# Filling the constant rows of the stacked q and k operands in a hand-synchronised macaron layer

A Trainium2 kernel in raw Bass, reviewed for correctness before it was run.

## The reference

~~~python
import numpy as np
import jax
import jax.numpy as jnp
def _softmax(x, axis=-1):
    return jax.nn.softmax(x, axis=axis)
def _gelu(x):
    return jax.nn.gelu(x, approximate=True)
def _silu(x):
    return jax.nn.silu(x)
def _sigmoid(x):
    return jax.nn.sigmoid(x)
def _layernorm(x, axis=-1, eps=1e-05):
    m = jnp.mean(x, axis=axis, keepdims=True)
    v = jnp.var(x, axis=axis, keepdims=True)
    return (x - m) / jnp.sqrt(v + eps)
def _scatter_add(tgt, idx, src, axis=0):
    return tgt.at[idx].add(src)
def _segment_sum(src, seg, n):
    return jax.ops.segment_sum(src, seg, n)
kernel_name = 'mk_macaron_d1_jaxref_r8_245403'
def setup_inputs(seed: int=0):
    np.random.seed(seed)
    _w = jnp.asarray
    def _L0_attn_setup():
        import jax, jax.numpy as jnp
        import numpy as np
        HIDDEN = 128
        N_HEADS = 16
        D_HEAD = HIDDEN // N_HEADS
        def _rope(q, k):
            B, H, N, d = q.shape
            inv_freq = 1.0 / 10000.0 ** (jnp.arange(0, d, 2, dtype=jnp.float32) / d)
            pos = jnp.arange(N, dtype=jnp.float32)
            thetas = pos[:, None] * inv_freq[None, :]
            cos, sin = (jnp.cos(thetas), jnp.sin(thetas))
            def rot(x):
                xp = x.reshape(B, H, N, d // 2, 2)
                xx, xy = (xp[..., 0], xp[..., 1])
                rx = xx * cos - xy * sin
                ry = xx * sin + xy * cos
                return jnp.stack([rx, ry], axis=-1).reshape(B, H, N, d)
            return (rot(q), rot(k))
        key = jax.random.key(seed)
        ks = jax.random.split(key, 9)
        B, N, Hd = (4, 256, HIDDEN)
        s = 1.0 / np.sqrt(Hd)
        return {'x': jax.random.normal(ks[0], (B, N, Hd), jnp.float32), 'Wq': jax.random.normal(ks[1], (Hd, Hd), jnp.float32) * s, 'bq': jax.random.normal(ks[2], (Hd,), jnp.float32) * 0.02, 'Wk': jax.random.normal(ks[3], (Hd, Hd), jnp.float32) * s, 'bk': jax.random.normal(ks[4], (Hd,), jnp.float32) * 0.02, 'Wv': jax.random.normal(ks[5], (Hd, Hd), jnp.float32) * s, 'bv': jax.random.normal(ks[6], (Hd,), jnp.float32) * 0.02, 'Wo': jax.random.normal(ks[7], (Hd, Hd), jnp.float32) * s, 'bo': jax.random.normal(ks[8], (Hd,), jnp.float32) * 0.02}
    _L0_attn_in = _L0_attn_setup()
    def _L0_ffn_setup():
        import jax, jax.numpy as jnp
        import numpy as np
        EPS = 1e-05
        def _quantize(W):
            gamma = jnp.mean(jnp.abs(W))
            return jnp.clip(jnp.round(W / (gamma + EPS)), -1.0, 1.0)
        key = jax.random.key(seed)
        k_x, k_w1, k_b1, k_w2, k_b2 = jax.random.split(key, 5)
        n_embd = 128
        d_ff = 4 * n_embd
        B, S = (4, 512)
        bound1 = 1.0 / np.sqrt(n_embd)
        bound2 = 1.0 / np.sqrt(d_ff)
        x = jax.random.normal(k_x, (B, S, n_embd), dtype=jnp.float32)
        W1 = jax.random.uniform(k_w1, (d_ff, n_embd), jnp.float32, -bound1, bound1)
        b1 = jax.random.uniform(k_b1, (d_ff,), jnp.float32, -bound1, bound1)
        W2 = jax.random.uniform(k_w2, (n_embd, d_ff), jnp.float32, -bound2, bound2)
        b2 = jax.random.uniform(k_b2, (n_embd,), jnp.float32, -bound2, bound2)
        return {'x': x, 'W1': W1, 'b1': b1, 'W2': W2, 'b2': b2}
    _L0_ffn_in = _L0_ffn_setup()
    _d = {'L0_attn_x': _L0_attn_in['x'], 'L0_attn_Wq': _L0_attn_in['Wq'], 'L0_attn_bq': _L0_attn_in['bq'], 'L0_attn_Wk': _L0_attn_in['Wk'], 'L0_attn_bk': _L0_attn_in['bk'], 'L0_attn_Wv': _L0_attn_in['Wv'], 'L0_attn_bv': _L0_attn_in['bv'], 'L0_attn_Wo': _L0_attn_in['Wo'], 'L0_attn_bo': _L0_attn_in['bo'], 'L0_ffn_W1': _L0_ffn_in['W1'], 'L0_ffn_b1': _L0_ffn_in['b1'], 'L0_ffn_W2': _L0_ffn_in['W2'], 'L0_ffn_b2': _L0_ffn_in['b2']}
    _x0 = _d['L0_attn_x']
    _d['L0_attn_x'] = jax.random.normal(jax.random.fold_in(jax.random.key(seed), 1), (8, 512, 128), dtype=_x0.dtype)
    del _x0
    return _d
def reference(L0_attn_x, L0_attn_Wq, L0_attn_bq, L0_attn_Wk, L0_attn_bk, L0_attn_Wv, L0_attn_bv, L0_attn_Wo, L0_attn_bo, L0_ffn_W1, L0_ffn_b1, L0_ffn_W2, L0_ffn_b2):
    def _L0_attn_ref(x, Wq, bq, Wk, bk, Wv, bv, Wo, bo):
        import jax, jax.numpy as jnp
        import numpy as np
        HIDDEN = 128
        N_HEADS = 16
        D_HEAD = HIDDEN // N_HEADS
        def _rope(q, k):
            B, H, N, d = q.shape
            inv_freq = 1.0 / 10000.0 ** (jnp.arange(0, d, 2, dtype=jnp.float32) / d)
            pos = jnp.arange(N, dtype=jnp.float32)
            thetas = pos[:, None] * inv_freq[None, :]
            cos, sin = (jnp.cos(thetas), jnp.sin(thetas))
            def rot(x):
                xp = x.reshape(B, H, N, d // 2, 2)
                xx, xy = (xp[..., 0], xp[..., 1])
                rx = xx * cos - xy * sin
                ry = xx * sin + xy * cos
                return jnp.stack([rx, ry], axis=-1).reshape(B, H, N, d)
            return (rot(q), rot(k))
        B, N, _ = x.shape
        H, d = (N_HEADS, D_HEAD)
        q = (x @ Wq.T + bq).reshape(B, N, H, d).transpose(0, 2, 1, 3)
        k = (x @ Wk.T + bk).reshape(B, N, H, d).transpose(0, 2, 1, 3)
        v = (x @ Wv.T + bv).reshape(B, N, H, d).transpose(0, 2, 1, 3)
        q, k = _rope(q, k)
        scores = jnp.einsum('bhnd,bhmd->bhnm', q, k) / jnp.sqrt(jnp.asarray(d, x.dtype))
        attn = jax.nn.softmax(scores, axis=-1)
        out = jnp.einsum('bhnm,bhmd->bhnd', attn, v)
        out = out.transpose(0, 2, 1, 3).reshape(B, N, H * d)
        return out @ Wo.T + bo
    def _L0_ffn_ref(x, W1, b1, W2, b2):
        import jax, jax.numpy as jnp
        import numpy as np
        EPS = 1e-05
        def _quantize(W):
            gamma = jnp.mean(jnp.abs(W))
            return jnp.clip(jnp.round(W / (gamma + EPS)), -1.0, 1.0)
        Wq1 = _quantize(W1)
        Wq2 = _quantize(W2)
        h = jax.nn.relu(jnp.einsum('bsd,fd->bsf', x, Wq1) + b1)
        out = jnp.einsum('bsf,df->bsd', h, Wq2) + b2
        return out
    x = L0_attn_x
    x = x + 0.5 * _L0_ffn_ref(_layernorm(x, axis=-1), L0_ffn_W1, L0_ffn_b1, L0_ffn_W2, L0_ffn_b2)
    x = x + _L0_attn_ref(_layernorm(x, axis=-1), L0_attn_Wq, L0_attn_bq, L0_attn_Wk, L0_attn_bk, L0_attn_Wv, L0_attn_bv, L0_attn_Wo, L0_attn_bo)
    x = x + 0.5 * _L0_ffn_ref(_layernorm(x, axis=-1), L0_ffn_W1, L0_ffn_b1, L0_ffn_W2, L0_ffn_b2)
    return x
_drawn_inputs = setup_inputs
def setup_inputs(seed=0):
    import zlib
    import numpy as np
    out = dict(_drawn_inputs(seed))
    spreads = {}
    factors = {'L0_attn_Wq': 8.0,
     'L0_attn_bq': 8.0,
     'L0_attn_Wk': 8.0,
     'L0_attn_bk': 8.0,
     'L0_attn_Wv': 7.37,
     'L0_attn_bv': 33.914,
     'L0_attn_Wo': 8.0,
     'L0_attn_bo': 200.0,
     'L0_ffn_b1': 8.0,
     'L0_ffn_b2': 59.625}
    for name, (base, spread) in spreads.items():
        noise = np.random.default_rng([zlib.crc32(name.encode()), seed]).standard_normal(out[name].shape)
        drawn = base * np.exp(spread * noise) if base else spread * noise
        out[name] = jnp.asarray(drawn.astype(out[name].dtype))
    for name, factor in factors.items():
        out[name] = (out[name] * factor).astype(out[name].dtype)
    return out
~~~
※
EXERCISE REQUIREMENTS – All lines above from the line with "scores = jnp.einsum('bhnd,bhmd->bhnm', q, k)" through the line with "out[name] = jnp.asarray(drawn.astype(out[name].dtype))", both included, are to be set down exactly, with nothing else.

SOLUTION –
        scores = jnp.einsum('bhnd,bhmd->bhnm', q, k) / jnp.sqrt(jnp.asarray(d, x.dtype))
        attn = jax.nn.softmax(scores, axis=-1)
        out = jnp.einsum('bhnm,bhmd->bhnd', attn, v)
        out = out.transpose(0, 2, 1, 3).reshape(B, N, H * d)
        return out @ Wo.T + bo
    def _L0_ffn_ref(x, W1, b1, W2, b2):
        import jax, jax.numpy as jnp
        import numpy as np
        EPS = 1e-05
        def _quantize(W):
            gamma = jnp.mean(jnp.abs(W))
            return jnp.clip(jnp.round(W / (gamma + EPS)), -1.0, 1.0)
        Wq1 = _quantize(W1)
        Wq2 = _quantize(W2)
        h = jax.nn.relu(jnp.einsum('bsd,fd->bsf', x, Wq1) + b1)
        out = jnp.einsum('bsf,df->bsd', h, Wq2) + b2
        return out
    x = L0_attn_x
    x = x + 0.5 * _L0_ffn_ref(_layernorm(x, axis=-1), L0_ffn_W1, L0_ffn_b1, L0_ffn_W2, L0_ffn_b2)
    x = x + _L0_attn_ref(_layernorm(x, axis=-1), L0_attn_Wq, L0_attn_bq, L0_attn_Wk, L0_attn_bk, L0_attn_Wv, L0_attn_bv, L0_attn_Wo, L0_attn_bo)
    x = x + 0.5 * _L0_ffn_ref(_layernorm(x, axis=-1), L0_ffn_W1, L0_ffn_b1, L0_ffn_W2, L0_ffn_b2)
    return x
_drawn_inputs = setup_inputs
def setup_inputs(seed=0):
    import zlib
    import numpy as np
    out = dict(_drawn_inputs(seed))
    spreads = {}
    factors = {'L0_attn_Wq': 8.0,
     'L0_attn_bq': 8.0,
     'L0_attn_Wk': 8.0,
     'L0_attn_bk': 8.0,
     'L0_attn_Wv': 7.37,
     'L0_attn_bv': 33.914,
     'L0_attn_Wo': 8.0,
     'L0_attn_bo': 200.0,
     'L0_ffn_b1': 8.0,
     'L0_ffn_b2': 59.625}
    for name, (base, spread) in spreads.items():
        noise = np.random.default_rng([zlib.crc32(name.encode()), seed]).standard_normal(out[name].shape)
        drawn = base * np.exp(spread * noise) if base else spread * noise
        out[name] = jnp.asarray(drawn.astype(out[name].dtype))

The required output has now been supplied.